Directions: Return the data below exactly, but only from the line containing "attn_b = jax.nn.sigmoid(jnp.concatenate([type_sum_b, x], axis=1)" through the line containing "return jax.nn.sigmoid(attn_a *", with both of those lines included.

[Opening Data provided section]

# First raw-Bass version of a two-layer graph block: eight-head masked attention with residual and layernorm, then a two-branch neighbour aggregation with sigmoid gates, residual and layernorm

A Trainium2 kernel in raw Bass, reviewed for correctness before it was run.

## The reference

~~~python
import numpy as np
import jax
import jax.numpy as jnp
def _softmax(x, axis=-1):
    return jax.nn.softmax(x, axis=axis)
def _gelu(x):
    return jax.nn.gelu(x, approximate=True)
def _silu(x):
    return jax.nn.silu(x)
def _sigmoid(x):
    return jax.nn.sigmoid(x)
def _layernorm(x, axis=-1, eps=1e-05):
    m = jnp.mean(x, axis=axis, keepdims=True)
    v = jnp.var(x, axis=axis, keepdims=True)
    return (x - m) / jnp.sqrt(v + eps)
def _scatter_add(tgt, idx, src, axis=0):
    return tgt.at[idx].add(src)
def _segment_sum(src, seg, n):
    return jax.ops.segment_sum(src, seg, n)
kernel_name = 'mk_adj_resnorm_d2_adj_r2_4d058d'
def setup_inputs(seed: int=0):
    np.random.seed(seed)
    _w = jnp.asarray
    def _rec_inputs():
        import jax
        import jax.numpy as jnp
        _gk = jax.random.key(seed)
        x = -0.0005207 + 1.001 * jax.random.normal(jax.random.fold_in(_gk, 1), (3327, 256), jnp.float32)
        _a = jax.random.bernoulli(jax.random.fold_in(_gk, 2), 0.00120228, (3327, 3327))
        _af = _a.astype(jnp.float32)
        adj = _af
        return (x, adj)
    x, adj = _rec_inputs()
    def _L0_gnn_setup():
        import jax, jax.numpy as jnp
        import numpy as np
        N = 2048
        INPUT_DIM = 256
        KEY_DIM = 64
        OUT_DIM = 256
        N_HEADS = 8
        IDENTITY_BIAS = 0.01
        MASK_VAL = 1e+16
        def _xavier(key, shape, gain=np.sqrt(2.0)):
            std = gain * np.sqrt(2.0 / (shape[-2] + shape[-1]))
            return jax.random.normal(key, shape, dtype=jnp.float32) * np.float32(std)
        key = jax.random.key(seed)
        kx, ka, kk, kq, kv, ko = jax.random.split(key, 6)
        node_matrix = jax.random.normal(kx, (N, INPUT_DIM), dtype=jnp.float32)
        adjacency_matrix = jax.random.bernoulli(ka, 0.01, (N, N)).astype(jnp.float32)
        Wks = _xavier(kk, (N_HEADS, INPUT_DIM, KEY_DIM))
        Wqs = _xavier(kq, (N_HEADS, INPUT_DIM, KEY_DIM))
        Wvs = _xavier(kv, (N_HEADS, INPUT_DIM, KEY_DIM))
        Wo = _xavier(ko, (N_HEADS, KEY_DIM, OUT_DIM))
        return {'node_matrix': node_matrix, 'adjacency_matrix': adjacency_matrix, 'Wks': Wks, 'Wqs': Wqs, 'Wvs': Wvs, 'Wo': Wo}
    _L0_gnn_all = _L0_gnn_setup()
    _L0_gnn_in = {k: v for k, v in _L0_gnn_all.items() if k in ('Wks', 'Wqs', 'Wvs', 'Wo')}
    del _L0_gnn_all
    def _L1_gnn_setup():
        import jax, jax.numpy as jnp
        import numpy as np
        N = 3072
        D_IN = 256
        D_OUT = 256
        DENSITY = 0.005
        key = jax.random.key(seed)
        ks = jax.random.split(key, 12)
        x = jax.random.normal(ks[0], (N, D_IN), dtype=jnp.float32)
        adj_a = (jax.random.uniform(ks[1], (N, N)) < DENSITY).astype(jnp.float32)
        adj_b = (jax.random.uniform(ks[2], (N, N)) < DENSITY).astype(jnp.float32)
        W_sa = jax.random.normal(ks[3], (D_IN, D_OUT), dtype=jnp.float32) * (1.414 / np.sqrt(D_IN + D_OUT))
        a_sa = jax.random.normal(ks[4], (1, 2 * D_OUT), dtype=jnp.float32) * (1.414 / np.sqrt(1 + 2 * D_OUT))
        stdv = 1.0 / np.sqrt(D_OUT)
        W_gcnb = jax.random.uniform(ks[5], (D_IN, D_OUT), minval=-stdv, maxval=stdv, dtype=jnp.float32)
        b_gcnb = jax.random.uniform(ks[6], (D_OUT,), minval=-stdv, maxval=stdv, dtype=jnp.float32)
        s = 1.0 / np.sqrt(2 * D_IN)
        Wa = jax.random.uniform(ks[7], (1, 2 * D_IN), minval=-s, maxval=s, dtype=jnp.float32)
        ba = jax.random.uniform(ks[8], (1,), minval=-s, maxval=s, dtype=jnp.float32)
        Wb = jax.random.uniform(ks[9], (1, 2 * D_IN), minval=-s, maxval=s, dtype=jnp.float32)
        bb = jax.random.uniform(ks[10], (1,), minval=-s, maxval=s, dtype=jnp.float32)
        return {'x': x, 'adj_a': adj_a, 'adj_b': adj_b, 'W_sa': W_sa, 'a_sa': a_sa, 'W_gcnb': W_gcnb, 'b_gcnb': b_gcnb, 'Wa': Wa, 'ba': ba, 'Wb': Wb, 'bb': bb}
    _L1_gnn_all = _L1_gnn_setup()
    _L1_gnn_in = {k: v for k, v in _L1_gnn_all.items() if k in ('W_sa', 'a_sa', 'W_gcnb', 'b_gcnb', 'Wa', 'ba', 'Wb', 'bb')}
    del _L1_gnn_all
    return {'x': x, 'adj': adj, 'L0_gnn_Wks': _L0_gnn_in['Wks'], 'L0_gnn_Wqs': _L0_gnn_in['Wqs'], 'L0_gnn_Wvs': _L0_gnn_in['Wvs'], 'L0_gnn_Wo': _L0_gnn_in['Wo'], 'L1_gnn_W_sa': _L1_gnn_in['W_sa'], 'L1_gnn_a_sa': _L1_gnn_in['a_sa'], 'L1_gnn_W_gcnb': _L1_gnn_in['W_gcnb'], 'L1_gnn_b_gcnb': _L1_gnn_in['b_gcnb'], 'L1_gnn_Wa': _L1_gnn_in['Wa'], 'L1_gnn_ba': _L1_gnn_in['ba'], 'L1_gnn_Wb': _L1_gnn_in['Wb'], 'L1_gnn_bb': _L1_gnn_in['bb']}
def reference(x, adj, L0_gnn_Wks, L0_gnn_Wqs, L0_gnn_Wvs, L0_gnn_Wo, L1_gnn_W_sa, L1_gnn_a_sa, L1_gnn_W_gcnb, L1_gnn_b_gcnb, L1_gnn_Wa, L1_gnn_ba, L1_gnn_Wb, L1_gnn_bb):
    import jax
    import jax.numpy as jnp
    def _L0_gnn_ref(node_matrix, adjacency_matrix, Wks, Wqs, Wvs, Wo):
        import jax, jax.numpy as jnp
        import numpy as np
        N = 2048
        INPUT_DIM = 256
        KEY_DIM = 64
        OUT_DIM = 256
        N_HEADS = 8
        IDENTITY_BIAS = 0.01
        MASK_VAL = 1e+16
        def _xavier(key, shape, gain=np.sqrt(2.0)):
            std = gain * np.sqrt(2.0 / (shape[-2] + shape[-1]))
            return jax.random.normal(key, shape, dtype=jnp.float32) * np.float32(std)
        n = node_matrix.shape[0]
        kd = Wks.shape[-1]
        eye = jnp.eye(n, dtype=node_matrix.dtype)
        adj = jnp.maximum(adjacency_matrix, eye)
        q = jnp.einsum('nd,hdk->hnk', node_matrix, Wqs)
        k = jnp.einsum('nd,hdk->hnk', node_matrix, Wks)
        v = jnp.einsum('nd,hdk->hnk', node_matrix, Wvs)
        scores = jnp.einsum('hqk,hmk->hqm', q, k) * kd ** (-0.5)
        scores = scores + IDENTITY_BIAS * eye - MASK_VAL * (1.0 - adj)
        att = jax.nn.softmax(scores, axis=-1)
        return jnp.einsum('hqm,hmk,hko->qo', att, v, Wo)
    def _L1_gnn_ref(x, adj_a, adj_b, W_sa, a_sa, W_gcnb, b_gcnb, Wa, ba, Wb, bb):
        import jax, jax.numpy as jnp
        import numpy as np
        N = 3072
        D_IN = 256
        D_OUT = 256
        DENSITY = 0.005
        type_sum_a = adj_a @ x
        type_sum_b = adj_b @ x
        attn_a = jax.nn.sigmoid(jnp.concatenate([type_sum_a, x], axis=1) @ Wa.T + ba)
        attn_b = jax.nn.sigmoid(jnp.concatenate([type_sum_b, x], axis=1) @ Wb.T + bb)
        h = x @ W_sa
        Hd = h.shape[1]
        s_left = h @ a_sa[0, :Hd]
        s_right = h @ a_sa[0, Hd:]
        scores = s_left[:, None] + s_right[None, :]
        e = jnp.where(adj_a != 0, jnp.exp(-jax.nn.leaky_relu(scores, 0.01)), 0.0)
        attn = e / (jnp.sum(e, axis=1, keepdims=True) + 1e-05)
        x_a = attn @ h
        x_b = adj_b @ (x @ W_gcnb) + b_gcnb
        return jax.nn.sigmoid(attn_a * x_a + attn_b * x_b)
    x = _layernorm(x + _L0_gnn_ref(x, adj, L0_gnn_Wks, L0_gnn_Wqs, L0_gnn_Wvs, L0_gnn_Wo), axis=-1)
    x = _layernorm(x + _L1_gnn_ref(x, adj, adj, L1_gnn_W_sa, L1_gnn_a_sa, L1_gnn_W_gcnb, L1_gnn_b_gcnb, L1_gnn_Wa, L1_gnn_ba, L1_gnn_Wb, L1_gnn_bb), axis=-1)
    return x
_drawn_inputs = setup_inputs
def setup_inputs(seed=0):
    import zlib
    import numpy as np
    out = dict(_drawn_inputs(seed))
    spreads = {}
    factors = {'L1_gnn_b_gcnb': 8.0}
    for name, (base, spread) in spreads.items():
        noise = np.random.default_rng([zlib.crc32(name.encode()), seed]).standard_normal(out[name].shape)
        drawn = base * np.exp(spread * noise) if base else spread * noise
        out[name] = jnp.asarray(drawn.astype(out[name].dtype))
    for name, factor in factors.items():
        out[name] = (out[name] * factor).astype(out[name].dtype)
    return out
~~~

[Closing Data provided section]

Exercise output:
        attn_b = jax.nn.sigmoid(jnp.concatenate([type_sum_b, x], axis=1) @ Wb.T + bb)
        h = x @ W_sa
        Hd = h.shape[1]
        s_left = h @ a_sa[0, :Hd]
        s_right = h @ a_sa[0, Hd:]
        scores = s_left[:, None] + s_right[None, :]
        e = jnp.where(adj_a != 0, jnp.exp(-jax.nn.leaky_relu(scores, 0.01)), 0.0)
        attn = e / (jnp.sum(e, axis=1, keepdims=True) + 1e-05)
        x_a = attn @ h
        x_b = adj_b @ (x @ W_gcnb) + b_gcnb
        return jax.nn.sigmoid(attn_a * x_a + attn_b * x_b)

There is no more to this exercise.